Essai de 3 teintes de céramiques avant la pose ! (La 1° céra pour chien du prothésiste : il n'a pas lésiné !!)
Pose de la céramique (mitoyenne du coté droit du cliché) : le ciment de scellement n'a pas été retiré à la jonction corono gingivale.
b) para pulpaires
Les tenons parapulpaires peuvent présenter un interêt lors de reconstitution de dents usées sur leur face distale (ex. chiens usant les canines sur les barreaux de la cage) lorsque il n'est pas possible de tailler de cavité rétentive. Ces petits tenons vissés aprés préparation d'un pré-trou calibré constituent des points d'ancrage qui évitent le glissement de la reconstitution. Ils sont difficiles à utiliser sur dent vivante car il faut éviter la cavité pulpaire (=> à éviter chez les chiens jeunes à grande chambre pulpaire).
Une fois vissé le pins peut etre recourbé pour éviter de faire saillie.
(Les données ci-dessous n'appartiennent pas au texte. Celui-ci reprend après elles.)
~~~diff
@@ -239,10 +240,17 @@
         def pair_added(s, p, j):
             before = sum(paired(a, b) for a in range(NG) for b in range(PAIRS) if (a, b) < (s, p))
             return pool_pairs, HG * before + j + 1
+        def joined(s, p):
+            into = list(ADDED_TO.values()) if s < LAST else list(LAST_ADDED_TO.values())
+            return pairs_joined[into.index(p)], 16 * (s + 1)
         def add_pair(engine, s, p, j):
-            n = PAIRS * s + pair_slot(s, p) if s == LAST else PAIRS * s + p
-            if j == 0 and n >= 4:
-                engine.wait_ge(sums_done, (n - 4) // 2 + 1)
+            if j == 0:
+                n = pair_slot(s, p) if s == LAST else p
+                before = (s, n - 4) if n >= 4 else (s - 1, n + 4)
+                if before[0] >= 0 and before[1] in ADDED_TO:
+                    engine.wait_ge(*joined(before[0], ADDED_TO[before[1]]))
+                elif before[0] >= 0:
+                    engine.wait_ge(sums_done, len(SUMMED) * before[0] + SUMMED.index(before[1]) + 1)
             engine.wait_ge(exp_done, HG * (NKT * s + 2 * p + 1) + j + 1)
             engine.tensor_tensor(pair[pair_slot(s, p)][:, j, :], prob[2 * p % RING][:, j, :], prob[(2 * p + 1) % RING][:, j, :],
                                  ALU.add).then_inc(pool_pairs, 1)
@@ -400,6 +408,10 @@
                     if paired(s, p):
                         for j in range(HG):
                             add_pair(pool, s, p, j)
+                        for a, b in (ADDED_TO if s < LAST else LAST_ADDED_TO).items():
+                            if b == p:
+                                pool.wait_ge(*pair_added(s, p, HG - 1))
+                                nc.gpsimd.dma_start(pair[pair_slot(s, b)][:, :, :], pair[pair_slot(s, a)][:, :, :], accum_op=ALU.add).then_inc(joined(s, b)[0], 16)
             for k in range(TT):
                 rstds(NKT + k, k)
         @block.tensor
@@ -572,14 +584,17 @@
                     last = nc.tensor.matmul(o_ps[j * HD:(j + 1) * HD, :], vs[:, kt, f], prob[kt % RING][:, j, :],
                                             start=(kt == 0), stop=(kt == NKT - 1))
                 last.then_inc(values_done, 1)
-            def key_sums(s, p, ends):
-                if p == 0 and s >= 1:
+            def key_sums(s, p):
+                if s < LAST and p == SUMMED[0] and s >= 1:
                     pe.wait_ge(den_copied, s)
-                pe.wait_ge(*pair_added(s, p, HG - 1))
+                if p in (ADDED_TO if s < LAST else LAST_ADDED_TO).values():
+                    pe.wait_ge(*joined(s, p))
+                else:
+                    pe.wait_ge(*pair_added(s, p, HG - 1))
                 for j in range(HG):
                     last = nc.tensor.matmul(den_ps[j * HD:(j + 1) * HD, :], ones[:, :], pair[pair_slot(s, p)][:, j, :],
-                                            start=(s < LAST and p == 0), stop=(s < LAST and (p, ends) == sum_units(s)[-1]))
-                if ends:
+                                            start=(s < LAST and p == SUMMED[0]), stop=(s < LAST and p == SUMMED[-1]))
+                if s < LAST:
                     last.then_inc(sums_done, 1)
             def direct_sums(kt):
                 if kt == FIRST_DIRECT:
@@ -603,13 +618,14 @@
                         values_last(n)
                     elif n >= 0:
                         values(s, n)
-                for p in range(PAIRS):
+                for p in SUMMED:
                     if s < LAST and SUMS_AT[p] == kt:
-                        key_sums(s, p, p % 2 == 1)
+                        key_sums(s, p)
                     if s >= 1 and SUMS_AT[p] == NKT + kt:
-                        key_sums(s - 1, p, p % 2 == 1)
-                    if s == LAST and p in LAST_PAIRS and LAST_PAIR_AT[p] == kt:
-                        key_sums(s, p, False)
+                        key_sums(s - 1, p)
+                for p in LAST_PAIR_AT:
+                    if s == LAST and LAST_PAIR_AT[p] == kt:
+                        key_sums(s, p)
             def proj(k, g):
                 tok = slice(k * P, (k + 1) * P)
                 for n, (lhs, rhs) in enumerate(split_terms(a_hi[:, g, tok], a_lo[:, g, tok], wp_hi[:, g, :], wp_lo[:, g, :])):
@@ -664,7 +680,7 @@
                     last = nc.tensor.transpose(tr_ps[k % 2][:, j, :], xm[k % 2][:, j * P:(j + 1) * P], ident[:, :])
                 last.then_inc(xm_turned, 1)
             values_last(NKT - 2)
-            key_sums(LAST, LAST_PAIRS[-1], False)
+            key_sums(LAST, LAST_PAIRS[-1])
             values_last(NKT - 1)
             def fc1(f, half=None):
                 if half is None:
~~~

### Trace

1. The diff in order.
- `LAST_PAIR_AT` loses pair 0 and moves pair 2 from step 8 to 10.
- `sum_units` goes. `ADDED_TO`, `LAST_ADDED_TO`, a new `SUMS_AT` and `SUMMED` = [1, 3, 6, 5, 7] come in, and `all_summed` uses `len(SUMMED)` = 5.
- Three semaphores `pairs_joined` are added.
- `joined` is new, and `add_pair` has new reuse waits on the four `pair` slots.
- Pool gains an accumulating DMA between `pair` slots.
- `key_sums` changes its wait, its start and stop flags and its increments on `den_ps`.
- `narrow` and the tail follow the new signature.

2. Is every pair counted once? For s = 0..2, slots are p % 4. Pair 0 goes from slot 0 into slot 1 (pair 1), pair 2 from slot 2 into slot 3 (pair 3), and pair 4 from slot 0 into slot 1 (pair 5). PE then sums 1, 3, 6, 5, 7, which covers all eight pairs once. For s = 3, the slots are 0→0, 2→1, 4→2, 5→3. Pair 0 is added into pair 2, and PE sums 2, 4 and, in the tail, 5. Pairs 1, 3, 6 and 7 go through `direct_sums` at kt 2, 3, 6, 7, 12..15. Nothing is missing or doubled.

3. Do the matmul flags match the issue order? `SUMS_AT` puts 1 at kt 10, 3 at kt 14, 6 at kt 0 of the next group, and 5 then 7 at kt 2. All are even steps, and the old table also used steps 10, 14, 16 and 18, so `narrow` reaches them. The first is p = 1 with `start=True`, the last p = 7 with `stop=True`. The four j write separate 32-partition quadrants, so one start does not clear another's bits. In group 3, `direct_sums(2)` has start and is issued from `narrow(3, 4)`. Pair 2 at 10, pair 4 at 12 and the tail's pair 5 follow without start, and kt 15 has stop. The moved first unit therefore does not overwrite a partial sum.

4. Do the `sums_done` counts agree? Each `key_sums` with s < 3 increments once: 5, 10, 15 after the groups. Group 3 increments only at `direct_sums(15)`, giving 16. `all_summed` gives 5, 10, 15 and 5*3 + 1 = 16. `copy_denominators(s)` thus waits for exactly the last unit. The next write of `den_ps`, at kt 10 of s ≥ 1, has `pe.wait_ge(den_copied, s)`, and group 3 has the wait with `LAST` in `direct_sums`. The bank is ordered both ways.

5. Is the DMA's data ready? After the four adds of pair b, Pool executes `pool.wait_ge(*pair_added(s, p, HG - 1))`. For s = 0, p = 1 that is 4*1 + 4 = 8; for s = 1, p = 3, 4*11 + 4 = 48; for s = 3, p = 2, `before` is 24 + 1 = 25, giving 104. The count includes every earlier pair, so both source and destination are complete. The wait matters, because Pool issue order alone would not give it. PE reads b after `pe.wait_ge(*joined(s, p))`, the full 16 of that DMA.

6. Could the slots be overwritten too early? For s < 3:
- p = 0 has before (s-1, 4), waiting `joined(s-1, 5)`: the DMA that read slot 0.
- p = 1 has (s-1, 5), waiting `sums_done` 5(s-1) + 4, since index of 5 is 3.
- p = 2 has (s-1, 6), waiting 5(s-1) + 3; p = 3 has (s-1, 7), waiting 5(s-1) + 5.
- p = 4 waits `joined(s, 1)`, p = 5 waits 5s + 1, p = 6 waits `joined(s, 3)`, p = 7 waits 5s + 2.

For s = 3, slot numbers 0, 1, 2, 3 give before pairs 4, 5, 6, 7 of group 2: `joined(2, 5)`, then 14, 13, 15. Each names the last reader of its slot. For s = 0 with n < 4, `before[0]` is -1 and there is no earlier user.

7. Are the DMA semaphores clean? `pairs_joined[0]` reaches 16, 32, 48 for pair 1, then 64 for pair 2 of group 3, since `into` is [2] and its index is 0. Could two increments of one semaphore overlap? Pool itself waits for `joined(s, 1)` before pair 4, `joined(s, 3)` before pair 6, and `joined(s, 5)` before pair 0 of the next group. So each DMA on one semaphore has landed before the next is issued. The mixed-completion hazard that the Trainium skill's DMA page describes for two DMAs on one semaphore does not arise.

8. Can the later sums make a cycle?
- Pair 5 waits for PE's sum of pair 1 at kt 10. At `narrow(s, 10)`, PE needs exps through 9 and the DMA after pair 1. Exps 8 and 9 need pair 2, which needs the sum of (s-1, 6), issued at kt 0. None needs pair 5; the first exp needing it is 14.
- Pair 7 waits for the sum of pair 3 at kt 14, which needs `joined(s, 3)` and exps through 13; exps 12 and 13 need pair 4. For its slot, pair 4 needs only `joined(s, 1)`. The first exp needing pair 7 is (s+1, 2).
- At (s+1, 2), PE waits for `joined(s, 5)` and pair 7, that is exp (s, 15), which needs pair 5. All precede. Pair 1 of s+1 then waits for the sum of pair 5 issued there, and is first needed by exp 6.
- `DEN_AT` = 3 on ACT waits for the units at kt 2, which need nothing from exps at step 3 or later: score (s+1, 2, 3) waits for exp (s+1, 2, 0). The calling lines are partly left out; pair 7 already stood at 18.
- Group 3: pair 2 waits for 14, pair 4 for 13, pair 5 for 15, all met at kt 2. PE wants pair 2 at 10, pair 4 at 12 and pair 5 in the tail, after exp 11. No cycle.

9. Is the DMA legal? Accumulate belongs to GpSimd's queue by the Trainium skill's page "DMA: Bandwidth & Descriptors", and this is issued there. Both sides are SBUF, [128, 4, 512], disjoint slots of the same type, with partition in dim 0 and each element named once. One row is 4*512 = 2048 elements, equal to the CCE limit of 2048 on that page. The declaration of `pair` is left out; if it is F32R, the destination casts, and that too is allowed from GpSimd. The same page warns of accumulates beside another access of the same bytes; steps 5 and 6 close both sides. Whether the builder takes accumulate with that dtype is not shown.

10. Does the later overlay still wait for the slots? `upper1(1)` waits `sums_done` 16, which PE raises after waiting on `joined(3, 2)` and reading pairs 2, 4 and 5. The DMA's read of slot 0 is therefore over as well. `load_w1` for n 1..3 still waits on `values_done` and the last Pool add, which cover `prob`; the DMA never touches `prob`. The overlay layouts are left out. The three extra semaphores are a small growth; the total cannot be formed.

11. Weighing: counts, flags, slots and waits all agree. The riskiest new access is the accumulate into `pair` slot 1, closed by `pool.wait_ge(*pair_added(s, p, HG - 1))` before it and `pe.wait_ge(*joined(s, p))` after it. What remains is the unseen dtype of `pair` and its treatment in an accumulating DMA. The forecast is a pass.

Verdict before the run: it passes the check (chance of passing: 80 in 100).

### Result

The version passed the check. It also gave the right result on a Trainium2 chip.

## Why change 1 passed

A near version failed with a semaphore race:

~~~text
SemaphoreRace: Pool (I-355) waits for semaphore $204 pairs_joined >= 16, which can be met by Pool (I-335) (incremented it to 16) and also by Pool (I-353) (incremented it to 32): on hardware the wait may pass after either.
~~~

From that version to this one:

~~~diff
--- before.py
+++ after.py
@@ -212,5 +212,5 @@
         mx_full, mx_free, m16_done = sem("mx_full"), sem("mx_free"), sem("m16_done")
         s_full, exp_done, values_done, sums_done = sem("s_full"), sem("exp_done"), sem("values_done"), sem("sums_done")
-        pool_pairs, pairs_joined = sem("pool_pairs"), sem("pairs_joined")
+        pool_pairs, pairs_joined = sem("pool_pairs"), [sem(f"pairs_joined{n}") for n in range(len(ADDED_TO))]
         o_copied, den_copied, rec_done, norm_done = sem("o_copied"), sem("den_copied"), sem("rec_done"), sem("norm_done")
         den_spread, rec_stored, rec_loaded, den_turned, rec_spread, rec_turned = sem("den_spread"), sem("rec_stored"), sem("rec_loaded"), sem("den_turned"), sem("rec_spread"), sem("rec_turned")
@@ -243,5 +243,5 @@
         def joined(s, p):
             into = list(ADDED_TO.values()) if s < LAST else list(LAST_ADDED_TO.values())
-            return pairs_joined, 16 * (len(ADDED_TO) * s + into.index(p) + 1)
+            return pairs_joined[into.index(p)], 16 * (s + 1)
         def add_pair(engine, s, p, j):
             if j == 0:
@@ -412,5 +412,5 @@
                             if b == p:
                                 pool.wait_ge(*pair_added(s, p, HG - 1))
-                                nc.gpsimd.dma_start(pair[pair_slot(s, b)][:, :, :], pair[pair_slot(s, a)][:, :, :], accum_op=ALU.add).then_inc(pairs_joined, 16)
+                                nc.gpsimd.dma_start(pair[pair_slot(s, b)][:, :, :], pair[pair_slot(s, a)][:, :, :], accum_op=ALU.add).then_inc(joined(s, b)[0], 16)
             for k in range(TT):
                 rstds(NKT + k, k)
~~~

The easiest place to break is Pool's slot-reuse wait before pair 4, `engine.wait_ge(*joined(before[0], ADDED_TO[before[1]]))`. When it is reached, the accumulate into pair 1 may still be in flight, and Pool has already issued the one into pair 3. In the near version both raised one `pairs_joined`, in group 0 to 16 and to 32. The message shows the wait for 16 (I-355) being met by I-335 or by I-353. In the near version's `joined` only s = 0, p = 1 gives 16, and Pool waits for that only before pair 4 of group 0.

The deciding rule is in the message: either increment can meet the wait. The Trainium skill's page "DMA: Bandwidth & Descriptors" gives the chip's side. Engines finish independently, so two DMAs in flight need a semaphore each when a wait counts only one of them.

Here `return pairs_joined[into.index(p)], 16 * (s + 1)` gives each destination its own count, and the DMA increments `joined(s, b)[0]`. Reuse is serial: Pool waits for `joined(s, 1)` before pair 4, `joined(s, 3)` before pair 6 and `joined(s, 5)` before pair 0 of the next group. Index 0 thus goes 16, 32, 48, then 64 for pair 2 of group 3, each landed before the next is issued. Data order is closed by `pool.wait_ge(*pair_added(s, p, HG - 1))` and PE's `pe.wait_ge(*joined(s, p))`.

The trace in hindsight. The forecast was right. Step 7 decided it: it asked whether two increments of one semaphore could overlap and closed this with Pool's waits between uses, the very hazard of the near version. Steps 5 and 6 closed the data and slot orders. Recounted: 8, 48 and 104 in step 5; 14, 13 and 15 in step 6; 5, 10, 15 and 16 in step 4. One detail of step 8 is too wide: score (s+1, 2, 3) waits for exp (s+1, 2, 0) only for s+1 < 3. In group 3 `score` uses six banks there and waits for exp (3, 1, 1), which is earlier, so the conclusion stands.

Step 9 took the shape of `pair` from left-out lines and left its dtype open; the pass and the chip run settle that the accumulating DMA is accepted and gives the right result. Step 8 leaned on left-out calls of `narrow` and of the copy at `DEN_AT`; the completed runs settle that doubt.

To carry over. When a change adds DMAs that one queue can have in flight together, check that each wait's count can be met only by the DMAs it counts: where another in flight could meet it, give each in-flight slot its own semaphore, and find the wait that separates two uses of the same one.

La même dent aprés la pose de composite pour recouvrir les pins.
1° exemple
Quelques pins sur une dent (canine) fracturée et dévitalisée avec pose d'un composite quelques mois avant. Un essai de reconstitution au composite sera tenté sur la face occlusale : ce type de montage est voué à l'échec car, d'une part, en face occlusale un composite en substitution de la cuspide de canine a de trés grande chance d'être rapidement pulvérisé, d'autre part une reconstitution composite en coiffe sur une surface comportant de l'amalgame ne constitue pas un montage orthodoxe sur le plan de la compatibilté des matériaux.
Les pins sont visibles par transparence. La cuspide en composite (trop fragile) va raidement casser. La seule reconstitution possible et viable sur un telle dent aurait été la couronne acier.
2° exemple
Ce type de reconstruction sur tenon acier avec restauration au composite a également trés peu de chance de durer dans le temps car la restauration intéresse la cuspide d'une canine de chien moyen et cette dernière sera continuellement soumise à des contraintes qui entraîneront sa dégradation.